## ACTIVITY
Whenever a line in this data holds the word "piece", report that line in full.

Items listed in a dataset
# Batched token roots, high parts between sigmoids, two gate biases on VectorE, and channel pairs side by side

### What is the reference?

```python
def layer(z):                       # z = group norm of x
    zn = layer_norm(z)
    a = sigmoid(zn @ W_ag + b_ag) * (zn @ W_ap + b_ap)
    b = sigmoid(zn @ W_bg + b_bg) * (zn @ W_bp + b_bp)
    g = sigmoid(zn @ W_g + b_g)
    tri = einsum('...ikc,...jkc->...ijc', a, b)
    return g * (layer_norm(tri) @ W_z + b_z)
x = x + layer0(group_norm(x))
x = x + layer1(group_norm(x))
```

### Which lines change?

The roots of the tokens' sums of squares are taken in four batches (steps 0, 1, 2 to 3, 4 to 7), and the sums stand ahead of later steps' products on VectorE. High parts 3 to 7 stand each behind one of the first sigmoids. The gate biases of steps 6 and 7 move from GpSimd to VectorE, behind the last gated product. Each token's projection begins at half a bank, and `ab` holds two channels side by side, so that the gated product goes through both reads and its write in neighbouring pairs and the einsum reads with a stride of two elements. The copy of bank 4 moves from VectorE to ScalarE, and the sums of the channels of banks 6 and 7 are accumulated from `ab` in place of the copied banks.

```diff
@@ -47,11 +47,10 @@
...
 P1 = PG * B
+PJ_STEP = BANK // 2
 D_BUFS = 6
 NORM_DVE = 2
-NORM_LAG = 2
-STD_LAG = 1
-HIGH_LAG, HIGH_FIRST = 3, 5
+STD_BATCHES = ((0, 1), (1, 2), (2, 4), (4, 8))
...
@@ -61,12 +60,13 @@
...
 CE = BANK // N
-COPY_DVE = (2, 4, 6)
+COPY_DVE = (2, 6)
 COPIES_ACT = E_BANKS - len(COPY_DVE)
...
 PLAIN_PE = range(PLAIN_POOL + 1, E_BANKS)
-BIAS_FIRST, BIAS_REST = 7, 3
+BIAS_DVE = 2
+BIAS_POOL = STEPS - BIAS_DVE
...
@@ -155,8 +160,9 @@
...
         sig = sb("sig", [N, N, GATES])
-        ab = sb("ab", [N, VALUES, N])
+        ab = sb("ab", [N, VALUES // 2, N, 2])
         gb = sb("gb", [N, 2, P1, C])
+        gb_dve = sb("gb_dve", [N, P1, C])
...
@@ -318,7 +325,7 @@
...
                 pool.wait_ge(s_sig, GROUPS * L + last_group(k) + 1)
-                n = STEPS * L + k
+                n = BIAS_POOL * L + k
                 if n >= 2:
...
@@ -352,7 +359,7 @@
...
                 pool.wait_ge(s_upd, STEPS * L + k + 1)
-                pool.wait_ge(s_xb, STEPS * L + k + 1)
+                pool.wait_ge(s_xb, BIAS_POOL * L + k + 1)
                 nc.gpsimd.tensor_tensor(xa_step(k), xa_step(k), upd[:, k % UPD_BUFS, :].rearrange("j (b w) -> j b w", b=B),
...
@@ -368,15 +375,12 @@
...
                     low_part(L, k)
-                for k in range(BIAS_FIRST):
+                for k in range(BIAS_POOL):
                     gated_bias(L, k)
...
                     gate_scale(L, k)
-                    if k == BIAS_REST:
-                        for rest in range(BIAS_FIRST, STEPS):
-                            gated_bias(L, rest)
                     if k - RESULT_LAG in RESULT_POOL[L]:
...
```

...

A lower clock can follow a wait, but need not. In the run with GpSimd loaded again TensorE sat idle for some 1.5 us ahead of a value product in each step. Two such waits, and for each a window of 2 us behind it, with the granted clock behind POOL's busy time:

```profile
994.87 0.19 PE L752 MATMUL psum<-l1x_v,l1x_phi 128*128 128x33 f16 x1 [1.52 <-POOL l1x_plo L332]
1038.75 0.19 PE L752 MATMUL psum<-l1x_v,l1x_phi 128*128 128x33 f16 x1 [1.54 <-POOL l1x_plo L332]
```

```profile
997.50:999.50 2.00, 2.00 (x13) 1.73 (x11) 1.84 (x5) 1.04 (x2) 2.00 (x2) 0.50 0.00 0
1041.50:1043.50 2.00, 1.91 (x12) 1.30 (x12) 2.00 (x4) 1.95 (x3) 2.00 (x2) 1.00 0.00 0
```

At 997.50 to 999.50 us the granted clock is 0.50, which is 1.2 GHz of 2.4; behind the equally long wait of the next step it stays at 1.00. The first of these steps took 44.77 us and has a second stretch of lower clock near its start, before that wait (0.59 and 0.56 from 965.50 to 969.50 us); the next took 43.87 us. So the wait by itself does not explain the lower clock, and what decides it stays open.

==

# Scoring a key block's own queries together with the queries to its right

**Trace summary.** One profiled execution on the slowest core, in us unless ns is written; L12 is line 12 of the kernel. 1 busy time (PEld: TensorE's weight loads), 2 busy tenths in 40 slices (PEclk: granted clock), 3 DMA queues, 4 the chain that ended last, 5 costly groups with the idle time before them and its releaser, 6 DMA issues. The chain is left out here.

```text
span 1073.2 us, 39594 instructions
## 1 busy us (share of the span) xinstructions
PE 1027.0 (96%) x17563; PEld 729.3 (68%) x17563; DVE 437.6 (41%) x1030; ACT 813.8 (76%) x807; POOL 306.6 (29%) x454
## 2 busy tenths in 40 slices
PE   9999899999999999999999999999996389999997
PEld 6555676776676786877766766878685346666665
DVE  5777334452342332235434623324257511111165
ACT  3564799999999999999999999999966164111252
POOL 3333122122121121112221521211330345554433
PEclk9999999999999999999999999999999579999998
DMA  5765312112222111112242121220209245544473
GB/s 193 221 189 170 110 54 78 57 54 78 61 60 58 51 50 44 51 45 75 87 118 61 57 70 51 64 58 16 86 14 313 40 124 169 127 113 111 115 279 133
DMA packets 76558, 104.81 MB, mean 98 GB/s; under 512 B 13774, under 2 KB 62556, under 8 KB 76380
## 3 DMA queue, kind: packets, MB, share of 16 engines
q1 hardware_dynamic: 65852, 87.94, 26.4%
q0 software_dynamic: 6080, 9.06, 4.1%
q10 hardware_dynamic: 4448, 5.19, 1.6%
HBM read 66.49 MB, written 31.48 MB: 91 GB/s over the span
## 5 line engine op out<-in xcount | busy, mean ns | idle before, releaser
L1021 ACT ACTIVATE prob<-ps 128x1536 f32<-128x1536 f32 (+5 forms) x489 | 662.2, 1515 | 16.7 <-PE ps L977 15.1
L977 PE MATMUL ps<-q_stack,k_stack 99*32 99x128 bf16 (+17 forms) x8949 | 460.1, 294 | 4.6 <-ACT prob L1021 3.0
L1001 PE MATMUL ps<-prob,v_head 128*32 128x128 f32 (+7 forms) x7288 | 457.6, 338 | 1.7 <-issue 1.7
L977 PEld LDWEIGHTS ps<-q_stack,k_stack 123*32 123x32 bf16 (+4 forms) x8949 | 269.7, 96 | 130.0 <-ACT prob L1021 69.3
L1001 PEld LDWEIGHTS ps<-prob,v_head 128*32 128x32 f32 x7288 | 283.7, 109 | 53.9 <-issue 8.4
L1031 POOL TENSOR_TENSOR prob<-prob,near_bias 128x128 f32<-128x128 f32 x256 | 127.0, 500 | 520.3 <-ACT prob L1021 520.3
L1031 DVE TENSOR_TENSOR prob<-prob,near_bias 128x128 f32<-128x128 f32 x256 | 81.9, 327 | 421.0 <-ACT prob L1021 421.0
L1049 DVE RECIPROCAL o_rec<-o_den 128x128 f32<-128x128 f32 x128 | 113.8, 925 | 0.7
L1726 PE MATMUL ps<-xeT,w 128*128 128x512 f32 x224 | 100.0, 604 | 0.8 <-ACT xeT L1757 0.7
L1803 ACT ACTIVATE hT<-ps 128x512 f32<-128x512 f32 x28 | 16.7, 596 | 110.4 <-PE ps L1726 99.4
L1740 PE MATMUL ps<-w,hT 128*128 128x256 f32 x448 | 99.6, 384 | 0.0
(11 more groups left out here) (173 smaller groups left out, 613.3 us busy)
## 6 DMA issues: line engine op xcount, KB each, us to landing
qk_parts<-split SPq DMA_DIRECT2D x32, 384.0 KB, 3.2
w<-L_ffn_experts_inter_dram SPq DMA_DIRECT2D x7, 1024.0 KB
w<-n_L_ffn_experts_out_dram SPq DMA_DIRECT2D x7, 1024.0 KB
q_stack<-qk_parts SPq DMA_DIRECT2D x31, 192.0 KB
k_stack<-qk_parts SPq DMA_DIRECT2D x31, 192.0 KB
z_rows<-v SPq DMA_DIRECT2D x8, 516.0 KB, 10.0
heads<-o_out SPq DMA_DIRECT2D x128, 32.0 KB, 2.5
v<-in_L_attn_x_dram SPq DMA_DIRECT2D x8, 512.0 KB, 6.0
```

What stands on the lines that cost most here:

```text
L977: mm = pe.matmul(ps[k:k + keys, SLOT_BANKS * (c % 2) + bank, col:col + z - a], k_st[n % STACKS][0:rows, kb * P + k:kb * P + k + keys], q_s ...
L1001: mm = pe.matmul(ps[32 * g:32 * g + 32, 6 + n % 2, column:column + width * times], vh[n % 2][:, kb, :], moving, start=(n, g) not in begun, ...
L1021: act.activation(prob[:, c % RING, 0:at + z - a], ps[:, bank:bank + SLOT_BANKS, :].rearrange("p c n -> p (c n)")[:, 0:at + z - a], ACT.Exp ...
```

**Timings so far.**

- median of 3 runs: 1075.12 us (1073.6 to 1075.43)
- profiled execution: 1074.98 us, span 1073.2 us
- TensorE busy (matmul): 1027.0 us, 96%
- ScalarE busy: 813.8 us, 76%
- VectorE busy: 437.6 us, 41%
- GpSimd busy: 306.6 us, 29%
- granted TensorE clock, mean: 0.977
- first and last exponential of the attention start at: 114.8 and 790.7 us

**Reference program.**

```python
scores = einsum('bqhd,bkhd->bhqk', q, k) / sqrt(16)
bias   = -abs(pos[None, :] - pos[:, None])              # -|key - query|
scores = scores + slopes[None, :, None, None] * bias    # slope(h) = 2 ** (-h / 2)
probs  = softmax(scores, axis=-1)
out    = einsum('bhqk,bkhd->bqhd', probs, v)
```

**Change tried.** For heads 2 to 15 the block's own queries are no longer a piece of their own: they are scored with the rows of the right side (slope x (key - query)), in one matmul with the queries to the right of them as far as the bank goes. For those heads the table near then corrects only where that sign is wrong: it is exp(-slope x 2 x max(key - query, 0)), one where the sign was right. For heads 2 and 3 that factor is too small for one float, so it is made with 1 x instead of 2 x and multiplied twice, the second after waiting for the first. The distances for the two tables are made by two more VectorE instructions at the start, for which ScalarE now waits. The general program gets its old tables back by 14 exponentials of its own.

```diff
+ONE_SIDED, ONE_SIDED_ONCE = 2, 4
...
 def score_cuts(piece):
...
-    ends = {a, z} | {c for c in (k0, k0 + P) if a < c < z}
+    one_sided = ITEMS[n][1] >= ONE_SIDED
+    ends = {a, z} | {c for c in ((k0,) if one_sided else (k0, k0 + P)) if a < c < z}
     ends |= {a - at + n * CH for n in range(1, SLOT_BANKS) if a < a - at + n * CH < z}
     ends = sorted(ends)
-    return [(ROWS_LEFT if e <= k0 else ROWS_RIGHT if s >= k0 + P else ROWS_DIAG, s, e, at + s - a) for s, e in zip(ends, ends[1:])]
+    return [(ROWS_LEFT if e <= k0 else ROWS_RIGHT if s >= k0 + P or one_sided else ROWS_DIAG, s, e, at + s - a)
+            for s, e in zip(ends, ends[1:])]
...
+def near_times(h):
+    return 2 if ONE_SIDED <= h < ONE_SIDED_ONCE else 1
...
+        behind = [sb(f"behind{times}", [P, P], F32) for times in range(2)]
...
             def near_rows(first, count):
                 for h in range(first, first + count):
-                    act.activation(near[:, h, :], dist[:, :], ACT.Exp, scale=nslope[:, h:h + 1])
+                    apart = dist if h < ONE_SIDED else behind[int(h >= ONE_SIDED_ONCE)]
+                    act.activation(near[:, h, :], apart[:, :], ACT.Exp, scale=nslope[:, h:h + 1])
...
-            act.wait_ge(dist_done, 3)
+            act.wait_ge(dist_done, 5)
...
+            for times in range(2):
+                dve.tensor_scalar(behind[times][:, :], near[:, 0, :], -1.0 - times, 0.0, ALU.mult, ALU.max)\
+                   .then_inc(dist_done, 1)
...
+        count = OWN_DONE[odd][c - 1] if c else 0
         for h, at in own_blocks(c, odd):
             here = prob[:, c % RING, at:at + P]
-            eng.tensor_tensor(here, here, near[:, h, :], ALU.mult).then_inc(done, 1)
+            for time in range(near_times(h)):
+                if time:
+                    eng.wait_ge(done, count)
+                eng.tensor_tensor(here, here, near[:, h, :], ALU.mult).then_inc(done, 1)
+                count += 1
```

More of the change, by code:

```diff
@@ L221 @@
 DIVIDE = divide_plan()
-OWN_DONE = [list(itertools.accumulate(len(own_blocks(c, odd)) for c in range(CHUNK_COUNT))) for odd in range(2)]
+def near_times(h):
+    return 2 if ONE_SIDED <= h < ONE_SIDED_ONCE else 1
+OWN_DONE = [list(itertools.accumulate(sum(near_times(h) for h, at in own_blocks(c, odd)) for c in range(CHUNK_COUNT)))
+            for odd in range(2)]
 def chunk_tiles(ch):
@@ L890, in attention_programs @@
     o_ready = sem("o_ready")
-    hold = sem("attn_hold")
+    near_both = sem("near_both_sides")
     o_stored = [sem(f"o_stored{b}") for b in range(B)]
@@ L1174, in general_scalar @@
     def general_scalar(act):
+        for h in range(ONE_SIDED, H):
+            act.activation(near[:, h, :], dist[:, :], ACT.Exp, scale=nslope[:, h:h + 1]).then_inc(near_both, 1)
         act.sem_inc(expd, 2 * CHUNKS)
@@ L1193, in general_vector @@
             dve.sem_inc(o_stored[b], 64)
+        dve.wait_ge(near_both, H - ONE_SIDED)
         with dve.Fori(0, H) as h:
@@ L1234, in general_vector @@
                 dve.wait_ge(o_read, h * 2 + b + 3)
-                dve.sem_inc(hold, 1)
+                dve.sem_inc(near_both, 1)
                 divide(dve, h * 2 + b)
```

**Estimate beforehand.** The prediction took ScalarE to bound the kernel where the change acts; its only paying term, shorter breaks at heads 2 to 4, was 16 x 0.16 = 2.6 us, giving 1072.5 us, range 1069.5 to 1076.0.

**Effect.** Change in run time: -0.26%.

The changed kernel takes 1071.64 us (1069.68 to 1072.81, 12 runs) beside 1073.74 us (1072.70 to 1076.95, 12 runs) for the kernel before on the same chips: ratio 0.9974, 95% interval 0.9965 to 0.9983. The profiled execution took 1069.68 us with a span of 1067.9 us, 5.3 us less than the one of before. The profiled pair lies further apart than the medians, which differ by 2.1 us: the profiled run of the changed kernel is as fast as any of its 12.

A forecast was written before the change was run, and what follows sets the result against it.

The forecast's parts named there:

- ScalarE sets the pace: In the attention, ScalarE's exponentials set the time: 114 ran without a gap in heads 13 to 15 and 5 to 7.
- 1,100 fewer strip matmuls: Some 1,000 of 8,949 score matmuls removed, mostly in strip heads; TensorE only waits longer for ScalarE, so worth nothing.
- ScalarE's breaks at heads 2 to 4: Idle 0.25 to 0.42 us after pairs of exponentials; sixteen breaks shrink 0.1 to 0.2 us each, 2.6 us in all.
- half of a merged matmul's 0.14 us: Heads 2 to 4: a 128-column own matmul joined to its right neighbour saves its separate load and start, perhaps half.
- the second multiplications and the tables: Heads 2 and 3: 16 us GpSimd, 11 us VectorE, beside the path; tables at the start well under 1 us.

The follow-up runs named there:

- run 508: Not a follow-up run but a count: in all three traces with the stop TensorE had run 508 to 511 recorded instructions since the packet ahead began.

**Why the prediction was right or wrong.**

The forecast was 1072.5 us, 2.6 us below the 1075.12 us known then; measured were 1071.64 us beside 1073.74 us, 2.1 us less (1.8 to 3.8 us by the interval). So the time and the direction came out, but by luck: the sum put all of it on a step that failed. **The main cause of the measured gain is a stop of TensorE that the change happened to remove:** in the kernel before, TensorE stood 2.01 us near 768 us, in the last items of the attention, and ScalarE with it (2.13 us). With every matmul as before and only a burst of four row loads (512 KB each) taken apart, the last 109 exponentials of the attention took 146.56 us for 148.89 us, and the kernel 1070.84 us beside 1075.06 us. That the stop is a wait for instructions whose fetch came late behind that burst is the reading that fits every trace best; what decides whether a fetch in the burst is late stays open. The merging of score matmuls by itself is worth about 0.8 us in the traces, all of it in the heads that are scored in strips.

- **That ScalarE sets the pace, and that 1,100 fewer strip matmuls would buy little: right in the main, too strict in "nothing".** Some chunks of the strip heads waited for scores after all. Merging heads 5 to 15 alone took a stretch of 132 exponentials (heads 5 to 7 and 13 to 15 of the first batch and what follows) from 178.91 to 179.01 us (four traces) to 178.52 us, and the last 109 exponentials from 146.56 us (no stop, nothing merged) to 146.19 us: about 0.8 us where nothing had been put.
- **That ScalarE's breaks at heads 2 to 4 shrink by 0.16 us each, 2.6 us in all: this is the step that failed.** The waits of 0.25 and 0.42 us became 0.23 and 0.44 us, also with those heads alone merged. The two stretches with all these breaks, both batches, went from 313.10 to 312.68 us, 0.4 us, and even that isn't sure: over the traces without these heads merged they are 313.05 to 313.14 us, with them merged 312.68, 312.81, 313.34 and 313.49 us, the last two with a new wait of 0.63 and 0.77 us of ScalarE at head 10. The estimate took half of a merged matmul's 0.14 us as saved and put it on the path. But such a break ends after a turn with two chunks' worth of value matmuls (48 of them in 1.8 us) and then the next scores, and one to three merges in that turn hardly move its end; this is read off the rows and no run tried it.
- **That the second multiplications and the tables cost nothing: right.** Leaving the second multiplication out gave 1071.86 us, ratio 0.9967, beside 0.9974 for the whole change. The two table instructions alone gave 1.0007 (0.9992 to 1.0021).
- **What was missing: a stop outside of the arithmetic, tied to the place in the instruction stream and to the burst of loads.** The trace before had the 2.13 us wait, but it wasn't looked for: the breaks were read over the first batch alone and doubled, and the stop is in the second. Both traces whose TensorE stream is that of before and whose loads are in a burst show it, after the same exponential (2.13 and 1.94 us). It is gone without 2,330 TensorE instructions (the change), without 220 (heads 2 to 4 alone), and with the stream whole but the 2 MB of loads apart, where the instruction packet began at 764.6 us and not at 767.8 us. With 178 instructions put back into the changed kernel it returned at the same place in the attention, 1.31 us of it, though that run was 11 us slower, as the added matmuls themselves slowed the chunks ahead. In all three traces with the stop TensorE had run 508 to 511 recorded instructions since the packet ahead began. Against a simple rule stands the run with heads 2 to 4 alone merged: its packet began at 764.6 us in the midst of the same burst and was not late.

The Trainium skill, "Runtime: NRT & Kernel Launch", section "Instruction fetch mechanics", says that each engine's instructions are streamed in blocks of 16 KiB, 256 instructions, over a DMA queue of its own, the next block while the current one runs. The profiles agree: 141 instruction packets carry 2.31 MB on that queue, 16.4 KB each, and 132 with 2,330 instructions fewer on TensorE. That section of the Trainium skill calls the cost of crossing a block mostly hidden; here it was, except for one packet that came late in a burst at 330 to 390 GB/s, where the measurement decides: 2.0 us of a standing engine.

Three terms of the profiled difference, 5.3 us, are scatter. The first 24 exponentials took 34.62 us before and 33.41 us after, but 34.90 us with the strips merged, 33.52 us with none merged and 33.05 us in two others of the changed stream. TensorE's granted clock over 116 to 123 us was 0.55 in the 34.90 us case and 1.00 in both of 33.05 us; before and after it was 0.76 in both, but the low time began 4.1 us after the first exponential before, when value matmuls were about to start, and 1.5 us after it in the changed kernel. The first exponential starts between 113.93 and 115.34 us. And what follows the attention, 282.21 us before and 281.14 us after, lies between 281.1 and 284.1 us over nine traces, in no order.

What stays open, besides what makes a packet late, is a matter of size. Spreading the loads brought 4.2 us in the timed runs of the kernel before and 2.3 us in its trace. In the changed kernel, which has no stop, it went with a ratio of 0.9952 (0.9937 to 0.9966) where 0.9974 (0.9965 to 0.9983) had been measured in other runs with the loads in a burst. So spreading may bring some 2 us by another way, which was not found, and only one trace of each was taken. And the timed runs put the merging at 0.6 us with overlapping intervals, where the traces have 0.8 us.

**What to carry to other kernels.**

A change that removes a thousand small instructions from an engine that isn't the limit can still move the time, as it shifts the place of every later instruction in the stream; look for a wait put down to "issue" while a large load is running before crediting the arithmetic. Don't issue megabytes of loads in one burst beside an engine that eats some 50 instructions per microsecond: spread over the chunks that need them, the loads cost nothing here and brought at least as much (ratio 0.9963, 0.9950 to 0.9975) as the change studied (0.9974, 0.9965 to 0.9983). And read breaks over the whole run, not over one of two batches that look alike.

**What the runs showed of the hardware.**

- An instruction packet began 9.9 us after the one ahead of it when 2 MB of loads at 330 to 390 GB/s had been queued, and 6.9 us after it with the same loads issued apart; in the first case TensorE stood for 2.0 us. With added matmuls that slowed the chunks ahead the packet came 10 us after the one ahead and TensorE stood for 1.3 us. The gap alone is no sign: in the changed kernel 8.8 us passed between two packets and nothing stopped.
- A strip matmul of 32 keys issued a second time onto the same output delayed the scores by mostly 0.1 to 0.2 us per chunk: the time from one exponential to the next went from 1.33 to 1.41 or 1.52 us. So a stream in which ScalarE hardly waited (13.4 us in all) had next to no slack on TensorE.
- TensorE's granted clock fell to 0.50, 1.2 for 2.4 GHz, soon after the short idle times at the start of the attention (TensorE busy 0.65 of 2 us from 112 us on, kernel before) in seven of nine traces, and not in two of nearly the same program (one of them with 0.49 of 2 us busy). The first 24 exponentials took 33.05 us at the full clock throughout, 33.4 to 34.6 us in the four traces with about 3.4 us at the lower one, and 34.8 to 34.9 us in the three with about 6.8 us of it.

## TASK ANSWER
**Change tried.** For heads 2 to 15 the block's own queries are no longer a piece of their own: they are scored with the rows of the right side (slope x (key - query)), in one matmul with the queries to the right of them as far as the bank goes. For those heads the table near then corrects only where that sign is wrong: it is exp(-slope x 2 x max(key - query, 0)), one where the sign was right. For heads 2 and 3 that factor is too small for one float, so it is made with 1 x instead of 2 x and multiplied twice, the second after waiting for the first. The distances for the two tables are made by two more VectorE instructions at the start, for which ScalarE now waits. The general program gets its old tables back by 14 exponentials of its own.
 def score_cuts(piece):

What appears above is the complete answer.